━━━━━ Material shown ━━━━━

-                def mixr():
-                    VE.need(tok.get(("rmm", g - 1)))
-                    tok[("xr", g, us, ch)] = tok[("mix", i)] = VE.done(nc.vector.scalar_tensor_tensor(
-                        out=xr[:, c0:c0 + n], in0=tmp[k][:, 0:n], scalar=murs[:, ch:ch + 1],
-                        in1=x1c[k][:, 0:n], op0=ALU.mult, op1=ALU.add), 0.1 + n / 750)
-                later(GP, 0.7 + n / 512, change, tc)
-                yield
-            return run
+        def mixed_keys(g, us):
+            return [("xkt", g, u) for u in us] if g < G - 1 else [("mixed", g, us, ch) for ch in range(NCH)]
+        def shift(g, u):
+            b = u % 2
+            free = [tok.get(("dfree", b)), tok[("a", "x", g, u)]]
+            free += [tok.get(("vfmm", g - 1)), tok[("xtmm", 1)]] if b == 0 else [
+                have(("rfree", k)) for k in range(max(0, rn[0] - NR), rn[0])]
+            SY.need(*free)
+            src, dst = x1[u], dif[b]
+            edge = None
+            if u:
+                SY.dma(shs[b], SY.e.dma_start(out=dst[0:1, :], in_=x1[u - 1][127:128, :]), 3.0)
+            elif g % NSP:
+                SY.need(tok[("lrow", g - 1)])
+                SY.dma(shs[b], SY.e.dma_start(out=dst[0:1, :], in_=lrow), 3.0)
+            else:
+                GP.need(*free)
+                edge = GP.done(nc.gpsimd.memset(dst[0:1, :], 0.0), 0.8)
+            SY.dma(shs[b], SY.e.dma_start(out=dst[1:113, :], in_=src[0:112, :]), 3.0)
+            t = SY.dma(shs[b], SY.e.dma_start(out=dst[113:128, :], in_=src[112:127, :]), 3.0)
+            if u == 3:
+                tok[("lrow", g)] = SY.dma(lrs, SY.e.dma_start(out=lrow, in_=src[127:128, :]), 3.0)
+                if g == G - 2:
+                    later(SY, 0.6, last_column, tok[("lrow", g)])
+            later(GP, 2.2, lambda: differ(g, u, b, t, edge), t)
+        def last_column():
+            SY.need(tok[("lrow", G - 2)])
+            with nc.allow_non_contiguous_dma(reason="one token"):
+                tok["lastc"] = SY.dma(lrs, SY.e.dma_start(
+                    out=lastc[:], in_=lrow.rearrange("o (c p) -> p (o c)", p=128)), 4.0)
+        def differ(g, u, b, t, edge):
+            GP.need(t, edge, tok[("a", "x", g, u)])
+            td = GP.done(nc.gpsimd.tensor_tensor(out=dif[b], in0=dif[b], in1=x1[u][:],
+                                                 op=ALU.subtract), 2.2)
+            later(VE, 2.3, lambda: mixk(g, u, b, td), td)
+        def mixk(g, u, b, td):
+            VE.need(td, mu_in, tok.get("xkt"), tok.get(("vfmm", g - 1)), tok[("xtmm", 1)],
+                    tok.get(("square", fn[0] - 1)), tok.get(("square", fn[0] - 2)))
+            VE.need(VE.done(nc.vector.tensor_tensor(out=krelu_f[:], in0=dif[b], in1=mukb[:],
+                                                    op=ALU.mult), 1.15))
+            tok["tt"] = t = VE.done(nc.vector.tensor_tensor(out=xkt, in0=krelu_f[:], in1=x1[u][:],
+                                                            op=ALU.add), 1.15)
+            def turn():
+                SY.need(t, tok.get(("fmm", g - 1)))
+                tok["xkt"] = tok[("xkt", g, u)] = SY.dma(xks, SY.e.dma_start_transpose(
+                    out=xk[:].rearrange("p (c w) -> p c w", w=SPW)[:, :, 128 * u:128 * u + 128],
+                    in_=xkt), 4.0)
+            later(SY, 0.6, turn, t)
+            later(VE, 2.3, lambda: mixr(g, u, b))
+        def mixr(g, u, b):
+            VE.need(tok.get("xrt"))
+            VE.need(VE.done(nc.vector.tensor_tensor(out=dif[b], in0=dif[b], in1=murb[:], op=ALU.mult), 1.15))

━━━━━

### Task objective
This calls for repeating all of the records, character for character.

### Written reply
-                def mixr():
-                    VE.need(tok.get(("rmm", g - 1)))
-                    tok[("xr", g, us, ch)] = tok[("mix", i)] = VE.done(nc.vector.scalar_tensor_tensor(
-                        out=xr[:, c0:c0 + n], in0=tmp[k][:, 0:n], scalar=murs[:, ch:ch + 1],
-                        in1=x1c[k][:, 0:n], op0=ALU.mult, op1=ALU.add), 0.1 + n / 750)
-                later(GP, 0.7 + n / 512, change, tc)
-                yield
-            return run
+        def mixed_keys(g, us):
+            return [("xkt", g, u) for u in us] if g < G - 1 else [("mixed", g, us, ch) for ch in range(NCH)]
+        def shift(g, u):
+            b = u % 2
+            free = [tok.get(("dfree", b)), tok[("a", "x", g, u)]]
+            free += [tok.get(("vfmm", g - 1)), tok[("xtmm", 1)]] if b == 0 else [
+                have(("rfree", k)) for k in range(max(0, rn[0] - NR), rn[0])]
+            SY.need(*free)
+            src, dst = x1[u], dif[b]
+            edge = None
+            if u:
+                SY.dma(shs[b], SY.e.dma_start(out=dst[0:1, :], in_=x1[u - 1][127:128, :]), 3.0)
+            elif g % NSP:
+                SY.need(tok[("lrow", g - 1)])
+                SY.dma(shs[b], SY.e.dma_start(out=dst[0:1, :], in_=lrow), 3.0)
+            else:
+                GP.need(*free)
+                edge = GP.done(nc.gpsimd.memset(dst[0:1, :], 0.0), 0.8)
+            SY.dma(shs[b], SY.e.dma_start(out=dst[1:113, :], in_=src[0:112, :]), 3.0)
+            t = SY.dma(shs[b], SY.e.dma_start(out=dst[113:128, :], in_=src[112:127, :]), 3.0)
+            if u == 3:
+                tok[("lrow", g)] = SY.dma(lrs, SY.e.dma_start(out=lrow, in_=src[127:128, :]), 3.0)
+                if g == G - 2:
+                    later(SY, 0.6, last_column, tok[("lrow", g)])
+            later(GP, 2.2, lambda: differ(g, u, b, t, edge), t)
+        def last_column():
+            SY.need(tok[("lrow", G - 2)])
+            with nc.allow_non_contiguous_dma(reason="one token"):
+                tok["lastc"] = SY.dma(lrs, SY.e.dma_start(
+                    out=lastc[:], in_=lrow.rearrange("o (c p) -> p (o c)", p=128)), 4.0)
+        def differ(g, u, b, t, edge):
+            GP.need(t, edge, tok[("a", "x", g, u)])
+            td = GP.done(nc.gpsimd.tensor_tensor(out=dif[b], in0=dif[b], in1=x1[u][:],
+                                                 op=ALU.subtract), 2.2)
+            later(VE, 2.3, lambda: mixk(g, u, b, td), td)
+        def mixk(g, u, b, td):
+            VE.need(td, mu_in, tok.get("xkt"), tok.get(("vfmm", g - 1)), tok[("xtmm", 1)],
+                    tok.get(("square", fn[0] - 1)), tok.get(("square", fn[0] - 2)))
+            VE.need(VE.done(nc.vector.tensor_tensor(out=krelu_f[:], in0=dif[b], in1=mukb[:],
+                                                    op=ALU.mult), 1.15))
+            tok["tt"] = t = VE.done(nc.vector.tensor_tensor(out=xkt, in0=krelu_f[:], in1=x1[u][:],
+                                                            op=ALU.add), 1.15)
+            def turn():
+                SY.need(t, tok.get(("fmm", g - 1)))
+                tok["xkt"] = tok[("xkt", g, u)] = SY.dma(xks, SY.e.dma_start_transpose(
+                    out=xk[:].rearrange("p (c w) -> p c w", w=SPW)[:, :, 128 * u:128 * u + 128],
+                    in_=xkt), 4.0)
+            later(SY, 0.6, turn, t)
+            later(VE, 2.3, lambda: mixr(g, u, b))
+        def mixr(g, u, b):
+            VE.need(tok.get("xrt"))
+            VE.need(VE.done(nc.vector.tensor_tensor(out=dif[b], in0=dif[b], in1=murb[:], op=ALU.mult), 1.15))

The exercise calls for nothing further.